Thursday, December 9, 2010

Lost Boys Six



 
        James Cameron isn't likely to submerge himself for us, eight hundred feet down in plastic barrels. Fifteen years can get you a lot of crud and algae. Mr. Titanic, I'd love to see on this, the flip-side of my my short life. (My name is James too.) But I'm not the most sympathetic member of the barrel crew down here.
     Bad ass"? My middle name.  Leading the "Lost Boys Six"?  My pleasure. On about March 17, 1996, we stole a boat from the local marina, as per usual and took our weekly joy ride.  This boat,that night, was begging to be stolen.  Keys in the ignition, gas metre reading full, on we jump.  Except for Matty and Jeremy, the youngest of us.  Four on the Whaler and those two on a stupid paddle wheeler that they had found beached next to the speed boat. 

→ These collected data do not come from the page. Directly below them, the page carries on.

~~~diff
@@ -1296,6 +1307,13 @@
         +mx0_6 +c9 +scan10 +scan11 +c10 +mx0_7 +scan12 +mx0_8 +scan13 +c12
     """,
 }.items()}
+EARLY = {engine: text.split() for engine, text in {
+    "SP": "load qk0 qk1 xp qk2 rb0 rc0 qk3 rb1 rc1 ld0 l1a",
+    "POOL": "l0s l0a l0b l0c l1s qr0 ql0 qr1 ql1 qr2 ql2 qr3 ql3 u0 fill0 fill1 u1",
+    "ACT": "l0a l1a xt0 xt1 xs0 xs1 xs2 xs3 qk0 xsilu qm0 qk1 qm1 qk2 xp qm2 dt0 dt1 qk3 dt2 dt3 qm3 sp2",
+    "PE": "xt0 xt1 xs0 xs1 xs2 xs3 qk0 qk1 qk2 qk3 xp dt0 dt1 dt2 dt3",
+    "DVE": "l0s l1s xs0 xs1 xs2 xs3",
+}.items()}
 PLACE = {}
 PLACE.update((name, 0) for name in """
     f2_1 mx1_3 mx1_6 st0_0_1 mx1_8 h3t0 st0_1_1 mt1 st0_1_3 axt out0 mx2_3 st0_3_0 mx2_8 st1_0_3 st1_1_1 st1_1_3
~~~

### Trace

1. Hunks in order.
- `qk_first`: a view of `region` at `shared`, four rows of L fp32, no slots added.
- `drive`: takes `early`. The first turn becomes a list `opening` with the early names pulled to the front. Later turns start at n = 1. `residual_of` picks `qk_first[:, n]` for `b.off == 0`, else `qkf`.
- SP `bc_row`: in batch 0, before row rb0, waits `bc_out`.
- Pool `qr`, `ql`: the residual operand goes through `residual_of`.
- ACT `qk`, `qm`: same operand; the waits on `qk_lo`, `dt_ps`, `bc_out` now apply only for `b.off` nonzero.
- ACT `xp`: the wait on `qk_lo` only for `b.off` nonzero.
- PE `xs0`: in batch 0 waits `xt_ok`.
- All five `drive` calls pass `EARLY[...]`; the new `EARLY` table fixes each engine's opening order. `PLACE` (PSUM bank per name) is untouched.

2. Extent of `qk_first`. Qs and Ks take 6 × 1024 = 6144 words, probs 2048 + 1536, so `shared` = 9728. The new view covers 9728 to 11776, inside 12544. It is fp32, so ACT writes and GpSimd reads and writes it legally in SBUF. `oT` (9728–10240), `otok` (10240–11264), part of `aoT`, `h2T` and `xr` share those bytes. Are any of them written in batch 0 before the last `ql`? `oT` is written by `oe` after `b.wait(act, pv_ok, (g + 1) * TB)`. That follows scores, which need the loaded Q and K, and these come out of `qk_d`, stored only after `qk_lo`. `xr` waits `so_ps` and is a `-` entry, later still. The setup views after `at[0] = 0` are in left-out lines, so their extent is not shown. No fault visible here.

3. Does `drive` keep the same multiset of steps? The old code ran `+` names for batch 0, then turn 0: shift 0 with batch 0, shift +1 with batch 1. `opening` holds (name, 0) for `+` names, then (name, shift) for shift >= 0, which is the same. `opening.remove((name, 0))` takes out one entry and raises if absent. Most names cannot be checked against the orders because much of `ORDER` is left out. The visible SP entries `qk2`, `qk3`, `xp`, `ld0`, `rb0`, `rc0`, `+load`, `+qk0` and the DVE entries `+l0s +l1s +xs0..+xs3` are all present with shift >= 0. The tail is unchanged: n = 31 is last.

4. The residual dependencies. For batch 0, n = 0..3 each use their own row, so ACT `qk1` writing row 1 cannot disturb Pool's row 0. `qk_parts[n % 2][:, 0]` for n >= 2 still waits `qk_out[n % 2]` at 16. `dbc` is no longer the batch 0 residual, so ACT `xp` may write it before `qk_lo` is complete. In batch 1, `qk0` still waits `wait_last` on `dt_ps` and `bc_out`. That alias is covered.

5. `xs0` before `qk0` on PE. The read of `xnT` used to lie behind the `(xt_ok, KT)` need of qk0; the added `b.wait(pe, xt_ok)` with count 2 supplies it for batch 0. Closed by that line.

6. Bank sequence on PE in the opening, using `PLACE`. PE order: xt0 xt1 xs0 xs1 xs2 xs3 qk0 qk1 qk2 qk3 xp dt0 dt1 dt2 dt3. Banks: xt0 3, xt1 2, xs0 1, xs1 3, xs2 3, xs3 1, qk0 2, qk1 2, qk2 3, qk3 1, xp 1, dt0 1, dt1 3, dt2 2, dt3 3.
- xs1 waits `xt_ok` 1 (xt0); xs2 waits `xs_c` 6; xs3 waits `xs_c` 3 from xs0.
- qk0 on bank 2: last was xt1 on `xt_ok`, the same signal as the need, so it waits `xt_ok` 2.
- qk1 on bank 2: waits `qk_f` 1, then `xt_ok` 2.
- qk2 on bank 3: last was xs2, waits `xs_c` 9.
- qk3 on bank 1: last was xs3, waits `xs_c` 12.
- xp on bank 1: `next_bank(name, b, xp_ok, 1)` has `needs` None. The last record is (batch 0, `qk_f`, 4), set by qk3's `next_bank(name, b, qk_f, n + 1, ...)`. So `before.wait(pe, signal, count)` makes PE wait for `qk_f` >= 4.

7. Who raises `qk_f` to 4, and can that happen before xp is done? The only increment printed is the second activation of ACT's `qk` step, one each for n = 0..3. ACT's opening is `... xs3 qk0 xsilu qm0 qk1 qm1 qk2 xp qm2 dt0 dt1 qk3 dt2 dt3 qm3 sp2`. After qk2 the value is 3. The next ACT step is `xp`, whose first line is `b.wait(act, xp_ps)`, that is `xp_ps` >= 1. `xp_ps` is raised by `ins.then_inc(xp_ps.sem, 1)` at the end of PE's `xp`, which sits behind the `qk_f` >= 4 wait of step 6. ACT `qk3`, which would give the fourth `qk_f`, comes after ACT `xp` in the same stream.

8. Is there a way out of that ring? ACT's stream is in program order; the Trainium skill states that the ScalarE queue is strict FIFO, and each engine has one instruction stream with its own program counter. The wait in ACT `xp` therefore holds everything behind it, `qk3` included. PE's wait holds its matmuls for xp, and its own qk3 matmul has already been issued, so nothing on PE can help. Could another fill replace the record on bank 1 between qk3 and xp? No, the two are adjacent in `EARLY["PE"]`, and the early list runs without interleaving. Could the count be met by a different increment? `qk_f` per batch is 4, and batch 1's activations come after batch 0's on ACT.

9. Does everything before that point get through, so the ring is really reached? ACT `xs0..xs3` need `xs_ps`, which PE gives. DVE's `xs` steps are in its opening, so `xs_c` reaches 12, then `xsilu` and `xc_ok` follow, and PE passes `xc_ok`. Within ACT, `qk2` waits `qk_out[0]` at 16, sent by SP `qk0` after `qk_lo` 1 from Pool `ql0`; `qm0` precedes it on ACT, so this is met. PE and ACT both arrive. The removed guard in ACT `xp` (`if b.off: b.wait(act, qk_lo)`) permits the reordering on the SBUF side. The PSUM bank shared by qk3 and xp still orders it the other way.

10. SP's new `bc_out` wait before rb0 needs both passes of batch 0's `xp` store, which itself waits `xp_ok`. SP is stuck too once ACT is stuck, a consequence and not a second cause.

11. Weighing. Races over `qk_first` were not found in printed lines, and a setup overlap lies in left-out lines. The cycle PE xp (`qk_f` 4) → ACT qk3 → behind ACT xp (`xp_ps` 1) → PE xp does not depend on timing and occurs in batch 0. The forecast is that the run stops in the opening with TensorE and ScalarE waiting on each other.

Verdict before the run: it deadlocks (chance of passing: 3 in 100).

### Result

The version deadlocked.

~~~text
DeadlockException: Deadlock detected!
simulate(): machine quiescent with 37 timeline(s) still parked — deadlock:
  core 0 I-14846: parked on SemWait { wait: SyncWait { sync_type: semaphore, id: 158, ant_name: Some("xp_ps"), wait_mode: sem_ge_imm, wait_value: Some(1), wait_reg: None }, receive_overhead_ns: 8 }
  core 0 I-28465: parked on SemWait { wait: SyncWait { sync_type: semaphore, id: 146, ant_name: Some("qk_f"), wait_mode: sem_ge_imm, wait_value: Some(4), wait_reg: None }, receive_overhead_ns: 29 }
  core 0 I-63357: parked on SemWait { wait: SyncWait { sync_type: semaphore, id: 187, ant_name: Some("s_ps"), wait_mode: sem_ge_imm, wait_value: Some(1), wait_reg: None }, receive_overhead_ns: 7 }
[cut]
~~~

     We left the bay area and headed into the lake.  The paddle boat finally arrived in the lake but it was rough and they begged us to pick them up.  We let them tough it out and get wet first, for being so stupid in the first place.
     Jason cranked the speed even though I was  steering. With two hundred and fifty horses under us, the rest of them flew backwards into a pile.  No one steering now, the Boston Whaler did a couple of donuts before stalling out.

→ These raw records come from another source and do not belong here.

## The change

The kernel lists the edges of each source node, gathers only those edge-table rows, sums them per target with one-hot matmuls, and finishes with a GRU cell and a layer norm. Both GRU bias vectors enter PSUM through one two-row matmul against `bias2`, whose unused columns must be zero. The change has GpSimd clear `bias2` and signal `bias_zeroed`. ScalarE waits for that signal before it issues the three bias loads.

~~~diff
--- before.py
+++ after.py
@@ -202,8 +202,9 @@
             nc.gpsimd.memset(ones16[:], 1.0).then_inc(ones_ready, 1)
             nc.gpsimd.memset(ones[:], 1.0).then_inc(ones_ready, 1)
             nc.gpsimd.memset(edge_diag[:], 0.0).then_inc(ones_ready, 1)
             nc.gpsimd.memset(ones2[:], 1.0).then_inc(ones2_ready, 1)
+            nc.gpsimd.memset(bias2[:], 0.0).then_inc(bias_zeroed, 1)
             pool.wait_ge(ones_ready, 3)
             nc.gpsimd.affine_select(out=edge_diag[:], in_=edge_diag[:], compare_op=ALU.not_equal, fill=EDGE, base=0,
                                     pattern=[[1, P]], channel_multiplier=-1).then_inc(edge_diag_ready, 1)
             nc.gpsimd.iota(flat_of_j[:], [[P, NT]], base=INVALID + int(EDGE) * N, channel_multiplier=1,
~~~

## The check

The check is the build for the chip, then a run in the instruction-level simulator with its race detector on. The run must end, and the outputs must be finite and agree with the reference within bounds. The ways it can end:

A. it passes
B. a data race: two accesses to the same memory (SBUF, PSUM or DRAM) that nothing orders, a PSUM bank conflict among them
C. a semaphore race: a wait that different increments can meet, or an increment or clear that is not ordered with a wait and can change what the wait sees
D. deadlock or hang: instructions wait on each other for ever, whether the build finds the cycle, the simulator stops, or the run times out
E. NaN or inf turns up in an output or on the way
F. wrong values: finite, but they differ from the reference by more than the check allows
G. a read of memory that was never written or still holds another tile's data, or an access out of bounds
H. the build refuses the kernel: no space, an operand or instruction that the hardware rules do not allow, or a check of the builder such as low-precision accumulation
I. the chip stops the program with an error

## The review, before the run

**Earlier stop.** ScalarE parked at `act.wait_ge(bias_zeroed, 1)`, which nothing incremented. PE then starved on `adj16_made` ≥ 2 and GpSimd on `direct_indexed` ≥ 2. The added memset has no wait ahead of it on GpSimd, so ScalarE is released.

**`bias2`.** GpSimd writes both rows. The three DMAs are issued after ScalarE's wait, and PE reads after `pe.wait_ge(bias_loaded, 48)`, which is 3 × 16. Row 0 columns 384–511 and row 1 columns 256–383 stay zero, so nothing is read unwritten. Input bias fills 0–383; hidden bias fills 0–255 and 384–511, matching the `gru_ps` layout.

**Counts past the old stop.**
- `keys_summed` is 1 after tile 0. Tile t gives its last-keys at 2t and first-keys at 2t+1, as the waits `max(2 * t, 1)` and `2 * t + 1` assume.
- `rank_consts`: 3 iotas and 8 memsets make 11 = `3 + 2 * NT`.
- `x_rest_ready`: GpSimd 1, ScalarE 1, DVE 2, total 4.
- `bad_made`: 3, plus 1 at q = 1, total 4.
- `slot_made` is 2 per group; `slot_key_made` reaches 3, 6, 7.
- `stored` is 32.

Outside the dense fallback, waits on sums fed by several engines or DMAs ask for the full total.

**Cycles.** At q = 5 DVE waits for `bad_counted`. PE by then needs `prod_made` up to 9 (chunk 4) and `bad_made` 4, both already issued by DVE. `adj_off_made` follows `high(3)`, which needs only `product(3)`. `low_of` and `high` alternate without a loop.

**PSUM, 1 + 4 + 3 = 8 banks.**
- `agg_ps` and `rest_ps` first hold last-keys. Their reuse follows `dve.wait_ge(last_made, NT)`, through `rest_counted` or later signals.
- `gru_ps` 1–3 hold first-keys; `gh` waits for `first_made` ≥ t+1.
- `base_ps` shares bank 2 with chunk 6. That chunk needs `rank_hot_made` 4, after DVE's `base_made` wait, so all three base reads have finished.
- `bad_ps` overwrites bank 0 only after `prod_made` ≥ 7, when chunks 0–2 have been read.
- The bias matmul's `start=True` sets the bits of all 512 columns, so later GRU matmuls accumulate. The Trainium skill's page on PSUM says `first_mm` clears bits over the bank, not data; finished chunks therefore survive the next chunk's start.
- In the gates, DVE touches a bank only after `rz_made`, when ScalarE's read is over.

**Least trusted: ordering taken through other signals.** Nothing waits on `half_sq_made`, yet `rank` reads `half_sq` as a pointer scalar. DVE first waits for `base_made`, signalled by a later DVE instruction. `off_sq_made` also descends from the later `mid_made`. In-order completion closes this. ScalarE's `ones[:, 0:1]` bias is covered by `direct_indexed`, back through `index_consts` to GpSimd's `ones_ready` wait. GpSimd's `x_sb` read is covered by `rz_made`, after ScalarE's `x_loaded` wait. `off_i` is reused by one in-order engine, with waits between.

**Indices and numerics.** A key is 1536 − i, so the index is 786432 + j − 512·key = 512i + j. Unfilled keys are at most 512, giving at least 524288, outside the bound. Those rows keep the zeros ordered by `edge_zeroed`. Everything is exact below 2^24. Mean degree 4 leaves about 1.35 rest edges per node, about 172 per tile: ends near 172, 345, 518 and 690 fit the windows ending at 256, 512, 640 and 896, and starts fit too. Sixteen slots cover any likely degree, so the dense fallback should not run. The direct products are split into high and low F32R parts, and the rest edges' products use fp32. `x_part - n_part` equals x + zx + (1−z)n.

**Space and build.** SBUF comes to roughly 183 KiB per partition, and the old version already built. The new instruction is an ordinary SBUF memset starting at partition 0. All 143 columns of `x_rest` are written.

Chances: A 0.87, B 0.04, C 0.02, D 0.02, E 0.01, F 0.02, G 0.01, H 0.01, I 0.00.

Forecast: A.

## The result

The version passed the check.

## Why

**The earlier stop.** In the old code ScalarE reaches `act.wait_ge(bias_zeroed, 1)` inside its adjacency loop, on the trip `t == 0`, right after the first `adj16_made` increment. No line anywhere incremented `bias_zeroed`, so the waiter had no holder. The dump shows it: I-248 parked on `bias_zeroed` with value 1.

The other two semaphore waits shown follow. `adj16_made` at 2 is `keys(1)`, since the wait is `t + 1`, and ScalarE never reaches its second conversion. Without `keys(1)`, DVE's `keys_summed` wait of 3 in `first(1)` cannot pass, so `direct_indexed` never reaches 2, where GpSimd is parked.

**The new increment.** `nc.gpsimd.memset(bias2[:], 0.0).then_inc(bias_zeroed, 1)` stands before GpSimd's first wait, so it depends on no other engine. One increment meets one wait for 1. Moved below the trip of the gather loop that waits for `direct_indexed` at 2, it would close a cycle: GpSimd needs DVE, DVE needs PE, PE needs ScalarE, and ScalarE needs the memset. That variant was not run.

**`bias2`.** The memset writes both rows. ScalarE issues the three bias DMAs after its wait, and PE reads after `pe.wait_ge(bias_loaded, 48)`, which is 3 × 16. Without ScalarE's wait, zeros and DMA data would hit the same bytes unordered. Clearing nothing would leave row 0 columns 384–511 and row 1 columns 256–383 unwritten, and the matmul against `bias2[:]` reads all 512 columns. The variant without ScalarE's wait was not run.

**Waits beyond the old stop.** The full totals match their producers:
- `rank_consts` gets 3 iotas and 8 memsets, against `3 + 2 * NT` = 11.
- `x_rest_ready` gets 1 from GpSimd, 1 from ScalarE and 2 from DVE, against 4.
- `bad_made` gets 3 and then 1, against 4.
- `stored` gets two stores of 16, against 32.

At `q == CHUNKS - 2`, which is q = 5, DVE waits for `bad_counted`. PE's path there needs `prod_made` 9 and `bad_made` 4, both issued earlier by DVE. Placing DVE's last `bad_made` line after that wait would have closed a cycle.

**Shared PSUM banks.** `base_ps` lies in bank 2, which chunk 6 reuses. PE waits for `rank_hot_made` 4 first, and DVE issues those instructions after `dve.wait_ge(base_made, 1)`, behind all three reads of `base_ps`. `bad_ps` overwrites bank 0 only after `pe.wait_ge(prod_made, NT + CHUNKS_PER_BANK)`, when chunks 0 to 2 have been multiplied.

      Gas metre read still full but the boat would not start.  The  wet ones of us were shivering and we decided to head back when the engine started. But it doesn't start.  The lights from the harbour were still in sight and so was a smaller light moving steadily toward us.  It was a camouflage blow-up type boat, like the ones that chase other whalers, the ones from japan, in the ocean, killing giant mammals from the sea.  We six  mammals, were about to join them but we don't know it yet.
    
                                  ~       
     Jason just got back from four days on observation at the local psych hospital.  Something about suicide.  He said it wasn't bad there.
They even had a school.   It was short term because Jay isn't nuts or anything like that.  Some girl ditched him is all.  It was all to much for him I guess.
Next time he thinks about killing himself he'll keep it to himself.
     Bobbie and I shoplifted lunch five days a week at the local grocery store.
You'd be surprised how easy it is.  Sometimes a customer sees, but we just open boxes and gobble.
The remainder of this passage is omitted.